“Go away.”
“Open the door, Daisy.”
“No! Fuck off, Roman.”
“I’m sorry. Daisy. Please let me in.” He thumped on the door. “Please. I’m sorry.”
I had no intention of letting him in. I never wanted to see that asshole again.
He kept banging, and I sat up in bed. Furious at my tears, I flicked them away and clenched my jaw.
“Please, Daisy, open up.”
“Go away.”
“I’m sorry. Let me in so I can explain.”
“I don’t ever want to speak to you again.”
“Come on. You don’t mean that.”
Twisting my fingers into knots, my stupid brain replayed what he’d said last night over and over. He’d said I love you. Twice. Yet he hadn’t meant it. Who did that?
I knew who did it.
A sick fucking bastard who could have whoever he wanted. He’d been toying with me, playing me along, and I’d fallen for him. Fallen fucking hard. Like a stupid fucking teenager.
Well, that’s it for me. I AM DONE.
“Please.” His voice was whiney. “Please, Daisy, let me in.”
“No. Go away or I’ll call security.”
“I’m sorry, Daisy. It was a fright. That’s all.” His pleading voice was muffled and I imagine his forehead was against the door.
I didn’t want to hear it. Couldn’t. I strode to the bathroom and slammed the door, hoping he’d hear that. I turned the shower taps to full, and with my back against the door, I slid to the floor. Hugging my knees, I burst into tears again.
It was an eternity before I could breathe. It was even longer before I forced myself off the cold tiles. I stared at my reflection. It was horrifying. My eyes were so red it was a wonder I could see, and my cheeks were blotchy like I had a hideous disease.
I did have a hideous disease. It was called Roman.

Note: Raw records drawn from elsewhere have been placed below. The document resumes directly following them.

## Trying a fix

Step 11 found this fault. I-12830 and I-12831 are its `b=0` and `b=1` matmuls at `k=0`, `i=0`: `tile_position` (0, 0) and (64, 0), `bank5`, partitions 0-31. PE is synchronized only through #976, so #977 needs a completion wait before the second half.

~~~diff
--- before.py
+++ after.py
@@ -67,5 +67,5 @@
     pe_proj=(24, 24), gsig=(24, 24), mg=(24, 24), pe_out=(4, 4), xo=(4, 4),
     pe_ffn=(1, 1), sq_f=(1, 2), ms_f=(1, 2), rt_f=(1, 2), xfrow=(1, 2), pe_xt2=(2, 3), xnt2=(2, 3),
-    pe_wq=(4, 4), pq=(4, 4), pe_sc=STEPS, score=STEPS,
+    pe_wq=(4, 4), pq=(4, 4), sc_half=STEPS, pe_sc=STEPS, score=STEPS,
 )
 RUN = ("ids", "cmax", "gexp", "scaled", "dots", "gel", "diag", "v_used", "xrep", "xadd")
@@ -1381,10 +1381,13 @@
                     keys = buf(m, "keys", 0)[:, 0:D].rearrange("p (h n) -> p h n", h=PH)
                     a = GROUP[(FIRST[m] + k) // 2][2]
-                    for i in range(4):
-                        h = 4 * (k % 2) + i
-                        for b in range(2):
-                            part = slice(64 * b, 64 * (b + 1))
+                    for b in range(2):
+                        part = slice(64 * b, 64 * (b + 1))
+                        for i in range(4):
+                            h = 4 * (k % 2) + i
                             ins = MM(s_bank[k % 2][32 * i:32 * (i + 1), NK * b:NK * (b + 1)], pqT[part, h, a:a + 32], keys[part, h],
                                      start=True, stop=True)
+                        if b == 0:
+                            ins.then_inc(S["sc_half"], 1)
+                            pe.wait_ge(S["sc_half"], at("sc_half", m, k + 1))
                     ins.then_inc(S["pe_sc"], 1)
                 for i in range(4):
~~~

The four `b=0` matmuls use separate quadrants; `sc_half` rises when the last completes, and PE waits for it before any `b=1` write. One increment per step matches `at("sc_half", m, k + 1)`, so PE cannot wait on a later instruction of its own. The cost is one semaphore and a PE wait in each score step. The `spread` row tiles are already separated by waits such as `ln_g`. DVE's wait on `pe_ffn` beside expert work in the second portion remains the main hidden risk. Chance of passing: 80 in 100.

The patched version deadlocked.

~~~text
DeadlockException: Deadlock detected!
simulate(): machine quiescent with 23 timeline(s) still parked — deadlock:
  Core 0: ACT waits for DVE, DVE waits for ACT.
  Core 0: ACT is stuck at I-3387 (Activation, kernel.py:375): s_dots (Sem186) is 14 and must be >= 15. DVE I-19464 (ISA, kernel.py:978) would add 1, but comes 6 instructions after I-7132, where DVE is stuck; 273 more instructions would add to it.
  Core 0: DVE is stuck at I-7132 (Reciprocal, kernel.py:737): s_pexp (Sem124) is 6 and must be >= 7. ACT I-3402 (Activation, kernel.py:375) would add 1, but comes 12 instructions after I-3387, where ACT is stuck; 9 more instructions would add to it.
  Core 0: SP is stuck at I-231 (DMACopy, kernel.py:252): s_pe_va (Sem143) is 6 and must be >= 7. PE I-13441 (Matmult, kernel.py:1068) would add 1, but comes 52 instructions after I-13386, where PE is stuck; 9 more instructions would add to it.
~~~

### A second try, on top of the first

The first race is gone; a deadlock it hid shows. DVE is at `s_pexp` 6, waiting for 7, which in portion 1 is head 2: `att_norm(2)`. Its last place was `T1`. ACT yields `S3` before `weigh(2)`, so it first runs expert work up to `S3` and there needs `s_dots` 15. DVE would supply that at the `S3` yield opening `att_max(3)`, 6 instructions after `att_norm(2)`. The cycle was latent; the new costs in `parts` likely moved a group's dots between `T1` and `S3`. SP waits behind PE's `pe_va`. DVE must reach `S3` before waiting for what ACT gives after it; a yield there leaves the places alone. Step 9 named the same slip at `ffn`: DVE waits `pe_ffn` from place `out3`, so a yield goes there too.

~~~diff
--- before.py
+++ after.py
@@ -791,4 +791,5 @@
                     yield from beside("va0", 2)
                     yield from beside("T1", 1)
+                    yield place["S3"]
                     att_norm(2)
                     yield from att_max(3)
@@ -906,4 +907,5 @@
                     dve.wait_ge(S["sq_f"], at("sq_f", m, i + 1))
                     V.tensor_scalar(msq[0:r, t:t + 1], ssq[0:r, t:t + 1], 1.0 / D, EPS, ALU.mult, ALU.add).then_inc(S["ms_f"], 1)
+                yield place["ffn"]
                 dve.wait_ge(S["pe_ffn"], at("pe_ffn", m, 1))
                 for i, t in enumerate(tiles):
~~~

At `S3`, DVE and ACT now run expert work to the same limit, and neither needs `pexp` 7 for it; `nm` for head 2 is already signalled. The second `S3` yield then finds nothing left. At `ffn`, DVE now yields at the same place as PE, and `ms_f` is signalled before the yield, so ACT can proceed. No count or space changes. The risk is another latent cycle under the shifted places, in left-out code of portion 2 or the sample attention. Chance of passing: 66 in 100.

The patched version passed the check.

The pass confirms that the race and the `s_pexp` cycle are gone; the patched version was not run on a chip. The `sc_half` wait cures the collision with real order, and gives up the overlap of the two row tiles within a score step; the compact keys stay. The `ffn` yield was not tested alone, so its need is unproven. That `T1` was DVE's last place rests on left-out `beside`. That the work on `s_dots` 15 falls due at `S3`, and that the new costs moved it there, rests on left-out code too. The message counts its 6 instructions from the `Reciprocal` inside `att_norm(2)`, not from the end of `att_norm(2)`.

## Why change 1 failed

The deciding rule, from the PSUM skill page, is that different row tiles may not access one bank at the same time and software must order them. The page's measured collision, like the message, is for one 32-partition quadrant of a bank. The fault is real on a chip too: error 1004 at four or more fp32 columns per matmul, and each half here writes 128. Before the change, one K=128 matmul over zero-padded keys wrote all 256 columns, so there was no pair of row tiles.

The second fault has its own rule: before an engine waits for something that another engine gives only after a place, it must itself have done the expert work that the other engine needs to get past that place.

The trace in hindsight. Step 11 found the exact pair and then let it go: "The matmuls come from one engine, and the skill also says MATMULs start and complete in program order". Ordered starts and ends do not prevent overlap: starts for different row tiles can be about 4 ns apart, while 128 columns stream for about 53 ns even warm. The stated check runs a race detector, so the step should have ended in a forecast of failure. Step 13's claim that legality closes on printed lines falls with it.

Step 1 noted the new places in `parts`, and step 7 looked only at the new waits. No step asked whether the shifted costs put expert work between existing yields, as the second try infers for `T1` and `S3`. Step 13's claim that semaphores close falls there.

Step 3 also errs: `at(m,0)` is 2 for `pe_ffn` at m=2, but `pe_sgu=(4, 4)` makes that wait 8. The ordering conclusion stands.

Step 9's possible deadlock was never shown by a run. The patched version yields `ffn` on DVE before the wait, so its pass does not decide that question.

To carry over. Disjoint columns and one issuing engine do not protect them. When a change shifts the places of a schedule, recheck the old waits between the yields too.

Snapping my eyes away, I stripped off and hopped into the shower. The hot cascade did little to settle my rage. I was angry at myself. How could I have let this happen? I knew he was wrong for me . . . that we were wrong for each other.
I’d known it would never work. And yet I’d still done it.

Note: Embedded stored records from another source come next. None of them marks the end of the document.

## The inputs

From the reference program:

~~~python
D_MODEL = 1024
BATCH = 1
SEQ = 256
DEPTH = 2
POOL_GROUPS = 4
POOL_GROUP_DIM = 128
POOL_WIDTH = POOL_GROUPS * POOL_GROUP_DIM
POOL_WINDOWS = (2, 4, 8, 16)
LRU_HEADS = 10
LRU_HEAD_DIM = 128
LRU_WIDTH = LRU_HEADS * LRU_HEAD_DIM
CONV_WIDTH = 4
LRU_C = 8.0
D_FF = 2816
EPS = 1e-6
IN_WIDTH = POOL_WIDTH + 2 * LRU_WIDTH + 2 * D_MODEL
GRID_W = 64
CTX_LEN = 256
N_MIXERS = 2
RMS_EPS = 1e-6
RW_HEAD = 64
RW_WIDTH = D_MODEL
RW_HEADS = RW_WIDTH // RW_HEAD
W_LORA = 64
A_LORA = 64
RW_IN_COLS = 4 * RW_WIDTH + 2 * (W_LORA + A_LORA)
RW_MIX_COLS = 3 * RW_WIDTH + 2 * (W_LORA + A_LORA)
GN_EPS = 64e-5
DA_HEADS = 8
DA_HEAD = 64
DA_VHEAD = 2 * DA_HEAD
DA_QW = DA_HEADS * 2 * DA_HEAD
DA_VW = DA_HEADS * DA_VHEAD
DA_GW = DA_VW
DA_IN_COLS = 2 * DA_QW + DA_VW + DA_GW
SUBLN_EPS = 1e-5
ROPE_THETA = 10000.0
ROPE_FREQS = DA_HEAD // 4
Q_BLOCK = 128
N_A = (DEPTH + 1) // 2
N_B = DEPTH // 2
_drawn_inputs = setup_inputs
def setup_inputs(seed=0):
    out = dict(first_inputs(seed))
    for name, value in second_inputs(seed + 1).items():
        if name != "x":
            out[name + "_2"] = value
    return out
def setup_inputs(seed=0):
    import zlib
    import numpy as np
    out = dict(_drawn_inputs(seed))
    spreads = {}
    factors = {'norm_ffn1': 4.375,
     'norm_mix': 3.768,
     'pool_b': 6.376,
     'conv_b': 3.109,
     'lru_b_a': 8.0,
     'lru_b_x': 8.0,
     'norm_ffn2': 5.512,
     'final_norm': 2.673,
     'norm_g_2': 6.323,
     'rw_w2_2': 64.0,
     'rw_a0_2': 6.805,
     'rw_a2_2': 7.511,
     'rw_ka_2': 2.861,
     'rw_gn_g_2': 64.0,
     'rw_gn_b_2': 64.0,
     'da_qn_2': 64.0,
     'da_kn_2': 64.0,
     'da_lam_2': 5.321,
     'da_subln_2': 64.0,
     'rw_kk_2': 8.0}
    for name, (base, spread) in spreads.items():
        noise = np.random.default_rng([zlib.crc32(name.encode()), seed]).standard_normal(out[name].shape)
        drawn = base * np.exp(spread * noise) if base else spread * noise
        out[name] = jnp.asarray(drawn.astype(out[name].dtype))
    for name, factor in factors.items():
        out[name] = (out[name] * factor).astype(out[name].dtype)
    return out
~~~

I’d even said I love you for fuck’s sake. Only good news was that he was probably so fucking drunk he wouldn’t remember it.
Stupid. Stupid.
Banging my fist on the wall, I clenched my teeth so hard my jaw hurt.
By the time I crawled from the shower, I was exhausted. But more than anything, I was angry. Angry at Roman, but more so angry at myself.
As much as I would’ve preferred to hide in my room for the rest of the year, I had a job to do. People needed me.
Forcing myself to keep moving, I dressed and shoved everything into my suitcase. Grabbing my bag and fearing Roman would still be outside, I clamped my teeth and yanked open my door.
He wasn’t there and I just about crumbled with relief. But every step after that was just as stressful as I prepared to give him a death stare around every corner. I made it out of the hotel, but as I forced my feet to take me to the bus, acid burned in my stomach like a volcano.